Oct 21 15:11:24:680 ERROR [attach_socket, com.nimsoft.nimbus.NimServerSession] (2) communication error, Error when trying to send on session (S) com.nimsoft.nimbus.NimServerSession(Socket[addr=/10.240.135.14,port=56388,localport=48033]): Software caused connection abort: socket write error
...I decided to restart the ACE probe, cause why not...and only the production Trellis received the following:
Oct 21 15:05:41:368 [attach_socket, trellis] An exception occurred while processing a message from Socket[addr=/10.240.135.14,port=56171,localport=48043].

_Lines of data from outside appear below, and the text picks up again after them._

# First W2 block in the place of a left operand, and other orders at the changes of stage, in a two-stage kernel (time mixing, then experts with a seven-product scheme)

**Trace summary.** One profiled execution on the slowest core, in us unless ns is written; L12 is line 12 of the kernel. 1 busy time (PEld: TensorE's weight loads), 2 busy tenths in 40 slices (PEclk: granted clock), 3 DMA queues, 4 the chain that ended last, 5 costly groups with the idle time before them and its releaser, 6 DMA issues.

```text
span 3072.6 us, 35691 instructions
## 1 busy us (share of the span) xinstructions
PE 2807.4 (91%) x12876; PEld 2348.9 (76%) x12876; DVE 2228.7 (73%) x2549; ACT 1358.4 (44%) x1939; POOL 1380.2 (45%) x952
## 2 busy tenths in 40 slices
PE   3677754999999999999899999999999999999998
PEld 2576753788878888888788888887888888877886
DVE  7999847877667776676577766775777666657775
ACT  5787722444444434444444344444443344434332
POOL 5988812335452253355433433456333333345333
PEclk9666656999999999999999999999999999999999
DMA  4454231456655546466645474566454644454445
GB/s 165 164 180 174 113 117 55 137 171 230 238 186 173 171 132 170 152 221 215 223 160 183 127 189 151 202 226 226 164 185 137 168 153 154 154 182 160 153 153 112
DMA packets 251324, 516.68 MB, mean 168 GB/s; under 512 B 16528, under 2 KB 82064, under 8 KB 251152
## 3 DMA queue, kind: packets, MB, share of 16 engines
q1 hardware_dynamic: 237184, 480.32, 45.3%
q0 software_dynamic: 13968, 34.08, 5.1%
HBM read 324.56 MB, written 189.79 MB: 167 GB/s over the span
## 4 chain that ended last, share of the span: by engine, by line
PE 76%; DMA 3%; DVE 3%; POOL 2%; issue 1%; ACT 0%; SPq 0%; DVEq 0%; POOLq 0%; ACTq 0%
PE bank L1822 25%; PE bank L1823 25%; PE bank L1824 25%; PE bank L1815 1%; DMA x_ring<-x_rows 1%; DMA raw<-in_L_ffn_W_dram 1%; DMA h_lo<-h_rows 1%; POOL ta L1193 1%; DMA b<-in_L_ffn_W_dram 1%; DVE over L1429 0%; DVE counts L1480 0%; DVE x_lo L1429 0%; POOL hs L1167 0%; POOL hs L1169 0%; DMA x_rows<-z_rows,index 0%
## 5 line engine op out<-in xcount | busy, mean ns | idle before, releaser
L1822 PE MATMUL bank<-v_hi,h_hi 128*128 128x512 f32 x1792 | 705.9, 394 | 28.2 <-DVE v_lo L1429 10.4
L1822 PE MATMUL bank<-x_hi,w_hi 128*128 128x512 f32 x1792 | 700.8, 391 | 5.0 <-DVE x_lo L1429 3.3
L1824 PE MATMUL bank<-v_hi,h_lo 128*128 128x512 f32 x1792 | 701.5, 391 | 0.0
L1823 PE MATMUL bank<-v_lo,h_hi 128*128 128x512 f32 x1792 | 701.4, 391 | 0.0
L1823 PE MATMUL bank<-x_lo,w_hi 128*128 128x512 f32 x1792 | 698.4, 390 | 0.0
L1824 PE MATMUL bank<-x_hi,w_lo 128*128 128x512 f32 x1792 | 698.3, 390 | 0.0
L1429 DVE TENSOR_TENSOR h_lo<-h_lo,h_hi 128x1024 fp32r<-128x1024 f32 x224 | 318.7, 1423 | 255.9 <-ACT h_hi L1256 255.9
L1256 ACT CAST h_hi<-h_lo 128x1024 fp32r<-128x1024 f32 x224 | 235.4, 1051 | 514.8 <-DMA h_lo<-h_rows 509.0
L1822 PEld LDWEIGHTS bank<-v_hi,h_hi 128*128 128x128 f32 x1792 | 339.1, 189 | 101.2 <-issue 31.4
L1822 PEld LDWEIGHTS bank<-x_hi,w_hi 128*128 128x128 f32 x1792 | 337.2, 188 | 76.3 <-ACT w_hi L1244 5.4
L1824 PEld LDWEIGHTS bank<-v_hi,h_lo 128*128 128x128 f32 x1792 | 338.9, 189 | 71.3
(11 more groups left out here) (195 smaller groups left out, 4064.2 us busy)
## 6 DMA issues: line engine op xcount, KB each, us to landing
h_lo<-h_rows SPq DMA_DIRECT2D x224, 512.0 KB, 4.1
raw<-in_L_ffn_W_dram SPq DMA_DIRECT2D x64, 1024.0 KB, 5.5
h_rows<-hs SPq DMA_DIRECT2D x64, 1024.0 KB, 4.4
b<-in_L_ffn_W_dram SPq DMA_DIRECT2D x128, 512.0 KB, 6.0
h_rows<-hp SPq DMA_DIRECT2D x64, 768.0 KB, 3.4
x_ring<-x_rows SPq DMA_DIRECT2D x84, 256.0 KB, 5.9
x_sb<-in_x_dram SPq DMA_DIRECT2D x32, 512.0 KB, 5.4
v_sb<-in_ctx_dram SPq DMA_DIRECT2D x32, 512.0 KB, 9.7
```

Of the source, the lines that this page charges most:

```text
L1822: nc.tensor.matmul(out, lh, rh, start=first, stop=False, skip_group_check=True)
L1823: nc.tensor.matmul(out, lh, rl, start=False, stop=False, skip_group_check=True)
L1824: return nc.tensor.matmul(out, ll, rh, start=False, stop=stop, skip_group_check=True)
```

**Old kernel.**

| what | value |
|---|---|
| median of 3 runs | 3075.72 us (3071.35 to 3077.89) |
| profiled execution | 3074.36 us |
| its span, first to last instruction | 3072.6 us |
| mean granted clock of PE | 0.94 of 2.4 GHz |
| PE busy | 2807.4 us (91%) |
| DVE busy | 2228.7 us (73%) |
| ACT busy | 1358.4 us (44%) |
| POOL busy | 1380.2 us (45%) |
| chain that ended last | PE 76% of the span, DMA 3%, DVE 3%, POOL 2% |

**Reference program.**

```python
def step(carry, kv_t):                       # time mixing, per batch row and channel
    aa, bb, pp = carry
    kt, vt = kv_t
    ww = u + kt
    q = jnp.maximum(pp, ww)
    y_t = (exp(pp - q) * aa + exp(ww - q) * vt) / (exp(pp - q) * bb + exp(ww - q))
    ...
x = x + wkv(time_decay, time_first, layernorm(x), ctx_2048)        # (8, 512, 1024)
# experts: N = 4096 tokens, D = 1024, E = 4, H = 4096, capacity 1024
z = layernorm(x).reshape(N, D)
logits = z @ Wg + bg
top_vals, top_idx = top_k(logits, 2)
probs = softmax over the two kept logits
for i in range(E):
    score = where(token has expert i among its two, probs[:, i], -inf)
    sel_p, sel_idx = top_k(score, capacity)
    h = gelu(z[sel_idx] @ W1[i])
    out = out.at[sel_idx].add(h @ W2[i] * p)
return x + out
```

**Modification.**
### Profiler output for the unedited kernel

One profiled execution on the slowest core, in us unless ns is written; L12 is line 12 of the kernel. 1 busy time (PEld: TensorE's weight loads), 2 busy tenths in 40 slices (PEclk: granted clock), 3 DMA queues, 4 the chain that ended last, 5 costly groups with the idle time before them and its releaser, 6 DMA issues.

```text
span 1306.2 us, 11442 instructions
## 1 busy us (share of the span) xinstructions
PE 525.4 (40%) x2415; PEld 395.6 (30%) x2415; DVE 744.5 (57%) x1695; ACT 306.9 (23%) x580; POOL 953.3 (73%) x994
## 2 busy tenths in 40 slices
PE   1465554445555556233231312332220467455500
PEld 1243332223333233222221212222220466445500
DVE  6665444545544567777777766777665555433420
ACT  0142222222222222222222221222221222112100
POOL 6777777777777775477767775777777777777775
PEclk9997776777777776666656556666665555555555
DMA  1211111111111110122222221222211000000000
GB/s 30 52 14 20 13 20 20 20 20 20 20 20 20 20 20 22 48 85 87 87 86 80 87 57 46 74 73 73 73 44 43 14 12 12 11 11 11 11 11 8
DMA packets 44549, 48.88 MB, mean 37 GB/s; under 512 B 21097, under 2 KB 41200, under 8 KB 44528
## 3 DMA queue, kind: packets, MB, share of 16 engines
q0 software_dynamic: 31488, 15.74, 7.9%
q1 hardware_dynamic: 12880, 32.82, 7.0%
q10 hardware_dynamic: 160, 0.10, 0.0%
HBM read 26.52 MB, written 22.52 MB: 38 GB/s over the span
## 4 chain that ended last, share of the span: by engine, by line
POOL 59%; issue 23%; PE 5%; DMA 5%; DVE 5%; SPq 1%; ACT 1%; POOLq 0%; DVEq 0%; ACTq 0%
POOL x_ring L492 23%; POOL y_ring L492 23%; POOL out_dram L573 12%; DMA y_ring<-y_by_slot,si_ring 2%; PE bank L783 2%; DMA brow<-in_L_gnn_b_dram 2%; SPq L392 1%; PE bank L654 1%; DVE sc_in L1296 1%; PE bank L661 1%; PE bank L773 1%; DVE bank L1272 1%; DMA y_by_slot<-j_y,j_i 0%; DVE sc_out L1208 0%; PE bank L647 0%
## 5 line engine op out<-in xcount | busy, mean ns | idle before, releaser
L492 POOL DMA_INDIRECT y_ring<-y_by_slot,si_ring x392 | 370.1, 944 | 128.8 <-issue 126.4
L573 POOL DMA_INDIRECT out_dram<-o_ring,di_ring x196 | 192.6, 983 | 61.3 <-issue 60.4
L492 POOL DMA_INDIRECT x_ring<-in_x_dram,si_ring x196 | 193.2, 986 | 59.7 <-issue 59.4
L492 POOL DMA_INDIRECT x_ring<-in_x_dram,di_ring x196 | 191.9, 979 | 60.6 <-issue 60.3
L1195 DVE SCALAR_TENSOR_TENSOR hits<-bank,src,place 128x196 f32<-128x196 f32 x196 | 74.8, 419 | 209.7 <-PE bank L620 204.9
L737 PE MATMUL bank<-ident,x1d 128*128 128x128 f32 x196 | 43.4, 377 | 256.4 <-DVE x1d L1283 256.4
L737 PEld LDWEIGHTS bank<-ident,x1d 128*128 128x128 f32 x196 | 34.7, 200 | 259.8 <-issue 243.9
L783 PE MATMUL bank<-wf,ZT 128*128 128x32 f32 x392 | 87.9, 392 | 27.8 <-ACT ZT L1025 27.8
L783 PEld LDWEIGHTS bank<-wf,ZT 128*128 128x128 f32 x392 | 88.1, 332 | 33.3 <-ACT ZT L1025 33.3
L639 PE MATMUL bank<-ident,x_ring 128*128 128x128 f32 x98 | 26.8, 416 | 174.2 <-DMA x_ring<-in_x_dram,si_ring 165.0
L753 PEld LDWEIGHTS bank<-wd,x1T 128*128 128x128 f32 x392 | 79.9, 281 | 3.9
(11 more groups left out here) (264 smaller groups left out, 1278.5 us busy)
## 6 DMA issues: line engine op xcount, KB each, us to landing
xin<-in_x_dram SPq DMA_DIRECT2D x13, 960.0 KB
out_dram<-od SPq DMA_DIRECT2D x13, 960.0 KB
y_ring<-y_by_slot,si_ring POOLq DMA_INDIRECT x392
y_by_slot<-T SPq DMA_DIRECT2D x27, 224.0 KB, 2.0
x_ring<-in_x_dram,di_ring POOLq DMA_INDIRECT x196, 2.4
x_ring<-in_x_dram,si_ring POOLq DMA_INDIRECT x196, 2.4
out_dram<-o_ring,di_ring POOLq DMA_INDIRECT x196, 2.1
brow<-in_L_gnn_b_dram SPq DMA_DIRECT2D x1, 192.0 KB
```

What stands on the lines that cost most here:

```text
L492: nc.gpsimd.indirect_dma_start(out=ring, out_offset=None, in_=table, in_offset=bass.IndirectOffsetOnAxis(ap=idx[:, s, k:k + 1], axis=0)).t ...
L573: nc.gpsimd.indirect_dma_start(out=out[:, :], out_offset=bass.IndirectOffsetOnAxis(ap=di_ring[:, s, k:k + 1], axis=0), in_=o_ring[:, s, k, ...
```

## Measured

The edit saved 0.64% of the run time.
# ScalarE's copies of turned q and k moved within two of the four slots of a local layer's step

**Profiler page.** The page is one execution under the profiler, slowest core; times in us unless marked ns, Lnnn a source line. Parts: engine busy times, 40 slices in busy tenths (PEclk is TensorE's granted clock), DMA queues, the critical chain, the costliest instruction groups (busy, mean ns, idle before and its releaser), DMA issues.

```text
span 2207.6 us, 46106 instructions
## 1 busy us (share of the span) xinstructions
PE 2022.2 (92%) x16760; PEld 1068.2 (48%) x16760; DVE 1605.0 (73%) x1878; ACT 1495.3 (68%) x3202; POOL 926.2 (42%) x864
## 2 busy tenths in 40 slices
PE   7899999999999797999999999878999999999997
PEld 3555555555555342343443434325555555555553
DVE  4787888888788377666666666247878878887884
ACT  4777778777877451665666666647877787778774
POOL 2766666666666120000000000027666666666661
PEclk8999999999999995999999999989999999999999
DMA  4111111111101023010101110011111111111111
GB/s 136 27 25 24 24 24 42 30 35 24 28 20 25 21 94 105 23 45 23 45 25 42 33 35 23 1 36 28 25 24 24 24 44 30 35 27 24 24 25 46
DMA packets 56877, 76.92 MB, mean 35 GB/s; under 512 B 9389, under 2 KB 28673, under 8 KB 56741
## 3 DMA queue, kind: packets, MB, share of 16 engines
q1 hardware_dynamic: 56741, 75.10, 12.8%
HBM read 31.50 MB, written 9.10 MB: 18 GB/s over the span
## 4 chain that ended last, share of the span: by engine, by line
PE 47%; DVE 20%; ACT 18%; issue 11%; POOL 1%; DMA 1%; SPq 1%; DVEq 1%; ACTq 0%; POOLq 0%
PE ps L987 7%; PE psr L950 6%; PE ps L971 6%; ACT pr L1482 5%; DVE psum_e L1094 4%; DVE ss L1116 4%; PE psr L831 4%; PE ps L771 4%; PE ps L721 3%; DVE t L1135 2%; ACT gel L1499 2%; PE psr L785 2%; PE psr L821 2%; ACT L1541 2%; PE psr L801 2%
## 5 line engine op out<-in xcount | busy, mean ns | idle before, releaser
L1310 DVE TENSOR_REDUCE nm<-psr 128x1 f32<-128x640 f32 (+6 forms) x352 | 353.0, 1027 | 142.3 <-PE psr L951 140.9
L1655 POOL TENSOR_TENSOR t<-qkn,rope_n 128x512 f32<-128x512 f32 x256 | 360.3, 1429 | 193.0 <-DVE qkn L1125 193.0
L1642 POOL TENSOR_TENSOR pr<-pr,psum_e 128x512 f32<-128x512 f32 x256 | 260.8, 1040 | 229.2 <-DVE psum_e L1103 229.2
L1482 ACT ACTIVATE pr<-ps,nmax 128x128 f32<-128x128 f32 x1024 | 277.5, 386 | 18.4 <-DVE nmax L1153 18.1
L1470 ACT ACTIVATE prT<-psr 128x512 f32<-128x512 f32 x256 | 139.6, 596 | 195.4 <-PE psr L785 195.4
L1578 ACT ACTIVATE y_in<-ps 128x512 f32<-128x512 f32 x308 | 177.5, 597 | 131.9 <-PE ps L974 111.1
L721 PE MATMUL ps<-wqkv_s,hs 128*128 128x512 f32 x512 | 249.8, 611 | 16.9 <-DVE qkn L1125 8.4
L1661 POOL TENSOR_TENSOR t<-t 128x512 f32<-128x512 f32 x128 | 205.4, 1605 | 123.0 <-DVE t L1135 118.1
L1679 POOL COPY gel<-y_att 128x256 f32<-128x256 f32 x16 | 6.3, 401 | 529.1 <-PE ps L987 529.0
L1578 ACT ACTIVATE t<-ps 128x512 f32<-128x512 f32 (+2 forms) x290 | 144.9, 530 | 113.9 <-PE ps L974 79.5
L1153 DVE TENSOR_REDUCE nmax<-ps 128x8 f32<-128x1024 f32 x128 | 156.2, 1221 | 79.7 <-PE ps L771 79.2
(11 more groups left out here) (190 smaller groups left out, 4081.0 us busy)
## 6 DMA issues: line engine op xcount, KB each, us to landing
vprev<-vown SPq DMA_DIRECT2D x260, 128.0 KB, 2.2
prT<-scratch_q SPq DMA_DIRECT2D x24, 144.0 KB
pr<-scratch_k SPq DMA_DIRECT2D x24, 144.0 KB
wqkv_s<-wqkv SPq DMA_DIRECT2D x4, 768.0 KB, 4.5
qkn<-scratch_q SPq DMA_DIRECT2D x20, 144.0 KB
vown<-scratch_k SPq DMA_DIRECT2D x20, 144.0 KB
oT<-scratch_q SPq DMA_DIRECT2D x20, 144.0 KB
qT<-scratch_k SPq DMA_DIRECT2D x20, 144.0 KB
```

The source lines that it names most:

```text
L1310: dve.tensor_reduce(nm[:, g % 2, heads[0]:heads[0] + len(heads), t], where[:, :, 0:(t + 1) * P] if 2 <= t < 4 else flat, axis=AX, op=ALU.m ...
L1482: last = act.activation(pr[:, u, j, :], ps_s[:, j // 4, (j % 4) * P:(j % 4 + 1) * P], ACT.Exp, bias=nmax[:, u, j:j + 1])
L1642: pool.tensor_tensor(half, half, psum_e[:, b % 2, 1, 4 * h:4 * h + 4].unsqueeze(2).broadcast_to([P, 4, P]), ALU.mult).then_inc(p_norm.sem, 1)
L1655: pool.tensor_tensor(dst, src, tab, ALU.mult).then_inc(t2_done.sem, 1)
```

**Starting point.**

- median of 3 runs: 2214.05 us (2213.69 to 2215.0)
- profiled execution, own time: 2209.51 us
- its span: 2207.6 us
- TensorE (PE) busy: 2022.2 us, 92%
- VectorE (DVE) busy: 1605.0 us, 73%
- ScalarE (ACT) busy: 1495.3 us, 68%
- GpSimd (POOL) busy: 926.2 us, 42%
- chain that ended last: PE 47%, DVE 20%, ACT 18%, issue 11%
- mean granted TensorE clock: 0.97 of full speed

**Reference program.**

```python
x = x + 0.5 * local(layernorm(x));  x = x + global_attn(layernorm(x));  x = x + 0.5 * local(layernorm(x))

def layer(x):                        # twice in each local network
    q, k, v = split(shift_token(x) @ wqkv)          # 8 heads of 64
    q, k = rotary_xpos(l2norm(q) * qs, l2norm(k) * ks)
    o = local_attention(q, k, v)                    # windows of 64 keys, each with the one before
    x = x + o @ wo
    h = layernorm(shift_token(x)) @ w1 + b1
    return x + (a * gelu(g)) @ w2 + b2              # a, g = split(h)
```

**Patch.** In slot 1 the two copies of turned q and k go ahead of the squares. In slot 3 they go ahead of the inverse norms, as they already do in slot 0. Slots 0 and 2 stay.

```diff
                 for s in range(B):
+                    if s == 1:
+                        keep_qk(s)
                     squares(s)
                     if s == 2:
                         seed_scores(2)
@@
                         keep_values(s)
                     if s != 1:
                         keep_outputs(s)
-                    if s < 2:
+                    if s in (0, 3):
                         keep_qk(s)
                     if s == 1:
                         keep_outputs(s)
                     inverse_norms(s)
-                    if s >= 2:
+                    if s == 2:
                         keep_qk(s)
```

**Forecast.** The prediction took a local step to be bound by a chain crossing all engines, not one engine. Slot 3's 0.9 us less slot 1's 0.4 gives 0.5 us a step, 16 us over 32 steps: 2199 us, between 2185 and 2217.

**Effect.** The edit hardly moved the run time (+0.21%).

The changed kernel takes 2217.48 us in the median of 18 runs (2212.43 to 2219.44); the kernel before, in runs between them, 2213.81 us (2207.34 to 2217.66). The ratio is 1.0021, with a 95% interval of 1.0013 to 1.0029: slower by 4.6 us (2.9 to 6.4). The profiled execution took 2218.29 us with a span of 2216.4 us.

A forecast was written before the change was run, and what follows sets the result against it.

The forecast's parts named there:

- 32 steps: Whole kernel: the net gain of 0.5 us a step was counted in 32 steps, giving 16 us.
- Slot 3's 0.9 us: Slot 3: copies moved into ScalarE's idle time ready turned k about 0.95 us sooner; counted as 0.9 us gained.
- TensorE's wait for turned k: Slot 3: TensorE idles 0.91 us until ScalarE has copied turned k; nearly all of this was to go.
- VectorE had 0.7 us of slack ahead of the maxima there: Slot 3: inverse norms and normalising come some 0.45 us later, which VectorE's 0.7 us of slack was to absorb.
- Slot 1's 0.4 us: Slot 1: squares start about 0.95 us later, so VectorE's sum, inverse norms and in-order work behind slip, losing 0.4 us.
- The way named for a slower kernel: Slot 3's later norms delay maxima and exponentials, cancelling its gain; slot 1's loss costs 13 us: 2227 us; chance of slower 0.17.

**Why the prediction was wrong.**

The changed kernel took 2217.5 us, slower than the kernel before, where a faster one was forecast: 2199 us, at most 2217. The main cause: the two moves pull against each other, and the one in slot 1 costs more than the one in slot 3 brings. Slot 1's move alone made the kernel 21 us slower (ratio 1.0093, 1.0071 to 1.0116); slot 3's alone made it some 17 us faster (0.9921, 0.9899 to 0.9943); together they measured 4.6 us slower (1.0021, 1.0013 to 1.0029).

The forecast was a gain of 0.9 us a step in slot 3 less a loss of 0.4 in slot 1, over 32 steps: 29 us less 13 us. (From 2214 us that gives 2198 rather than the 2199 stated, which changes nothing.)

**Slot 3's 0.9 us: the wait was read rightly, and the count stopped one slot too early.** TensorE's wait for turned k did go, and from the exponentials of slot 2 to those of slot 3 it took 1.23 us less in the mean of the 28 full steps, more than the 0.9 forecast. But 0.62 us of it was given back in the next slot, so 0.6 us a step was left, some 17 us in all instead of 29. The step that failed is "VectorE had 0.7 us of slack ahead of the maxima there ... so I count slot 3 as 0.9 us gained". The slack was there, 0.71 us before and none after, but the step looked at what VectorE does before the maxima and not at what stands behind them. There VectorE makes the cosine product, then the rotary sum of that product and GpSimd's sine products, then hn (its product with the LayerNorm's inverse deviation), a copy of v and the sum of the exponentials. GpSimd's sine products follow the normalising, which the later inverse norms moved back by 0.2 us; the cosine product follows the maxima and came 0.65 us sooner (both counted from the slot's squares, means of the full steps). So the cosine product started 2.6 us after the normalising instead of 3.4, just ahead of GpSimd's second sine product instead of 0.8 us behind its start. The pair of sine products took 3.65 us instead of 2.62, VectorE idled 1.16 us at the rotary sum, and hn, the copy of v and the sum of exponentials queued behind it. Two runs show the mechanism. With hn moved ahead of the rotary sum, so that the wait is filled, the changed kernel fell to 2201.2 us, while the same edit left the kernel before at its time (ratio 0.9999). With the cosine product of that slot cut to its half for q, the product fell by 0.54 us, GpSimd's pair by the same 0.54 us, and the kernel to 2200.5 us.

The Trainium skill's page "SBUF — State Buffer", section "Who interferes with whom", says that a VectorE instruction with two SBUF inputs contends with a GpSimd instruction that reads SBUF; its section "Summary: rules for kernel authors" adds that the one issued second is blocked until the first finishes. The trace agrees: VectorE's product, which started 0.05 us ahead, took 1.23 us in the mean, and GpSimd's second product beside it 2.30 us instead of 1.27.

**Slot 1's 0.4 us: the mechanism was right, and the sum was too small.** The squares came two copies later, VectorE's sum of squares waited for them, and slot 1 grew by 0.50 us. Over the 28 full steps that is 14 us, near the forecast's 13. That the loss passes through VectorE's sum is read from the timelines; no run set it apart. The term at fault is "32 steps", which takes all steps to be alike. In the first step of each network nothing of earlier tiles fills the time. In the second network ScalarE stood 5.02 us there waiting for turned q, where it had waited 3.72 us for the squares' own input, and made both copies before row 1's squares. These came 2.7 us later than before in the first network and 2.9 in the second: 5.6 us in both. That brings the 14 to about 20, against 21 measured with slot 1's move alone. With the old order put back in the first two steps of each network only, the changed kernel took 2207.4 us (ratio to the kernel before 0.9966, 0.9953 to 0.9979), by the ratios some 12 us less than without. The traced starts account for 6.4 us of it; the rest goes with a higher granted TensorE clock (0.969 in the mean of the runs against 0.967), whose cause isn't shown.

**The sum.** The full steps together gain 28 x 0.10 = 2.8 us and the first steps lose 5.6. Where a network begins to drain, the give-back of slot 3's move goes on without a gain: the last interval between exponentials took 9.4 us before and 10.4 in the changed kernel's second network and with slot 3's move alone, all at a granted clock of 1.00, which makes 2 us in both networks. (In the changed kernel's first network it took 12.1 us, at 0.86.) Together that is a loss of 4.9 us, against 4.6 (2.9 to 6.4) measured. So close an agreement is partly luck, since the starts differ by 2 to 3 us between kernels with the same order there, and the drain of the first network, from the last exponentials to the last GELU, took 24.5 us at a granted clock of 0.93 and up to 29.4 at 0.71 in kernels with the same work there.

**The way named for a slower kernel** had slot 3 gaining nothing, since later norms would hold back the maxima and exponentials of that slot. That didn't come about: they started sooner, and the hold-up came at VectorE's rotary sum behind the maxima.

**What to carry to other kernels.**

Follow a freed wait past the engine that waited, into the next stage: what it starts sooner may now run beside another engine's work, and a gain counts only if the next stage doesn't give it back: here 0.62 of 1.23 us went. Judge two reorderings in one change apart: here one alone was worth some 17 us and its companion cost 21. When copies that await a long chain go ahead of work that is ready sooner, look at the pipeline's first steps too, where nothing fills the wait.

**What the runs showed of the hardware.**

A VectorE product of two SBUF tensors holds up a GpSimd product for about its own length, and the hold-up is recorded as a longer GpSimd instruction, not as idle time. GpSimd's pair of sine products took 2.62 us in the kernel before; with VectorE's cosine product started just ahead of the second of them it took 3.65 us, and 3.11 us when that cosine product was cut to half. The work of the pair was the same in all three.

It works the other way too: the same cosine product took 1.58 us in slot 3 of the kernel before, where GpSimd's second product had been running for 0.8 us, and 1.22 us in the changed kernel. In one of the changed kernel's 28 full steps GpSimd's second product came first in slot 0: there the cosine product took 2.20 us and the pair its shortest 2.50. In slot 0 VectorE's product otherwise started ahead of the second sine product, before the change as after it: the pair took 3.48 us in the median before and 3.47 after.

Oct 21 15:05:41:368 [attach_socket, trellis] (120) Callback error, Exception in callback for public void com.ca.trellis.shift.core.TrellisDispatchCoordinator.dispatch(com.nimsoft.nimbus.NimSession,com.nimsoft.nimbus.PDS) throws com.nimsoft.nimbus.NimException: No qualifying bean of type [com.ca.trellis.shift.core.ShiftDispatcher] is defined: No qualifying bean of type [com.ca.trellis.shift.core.ShiftDispatcher] is defined
Looks like we have circled back around to this 'dispatcher'. Does anyone have any insight on this one?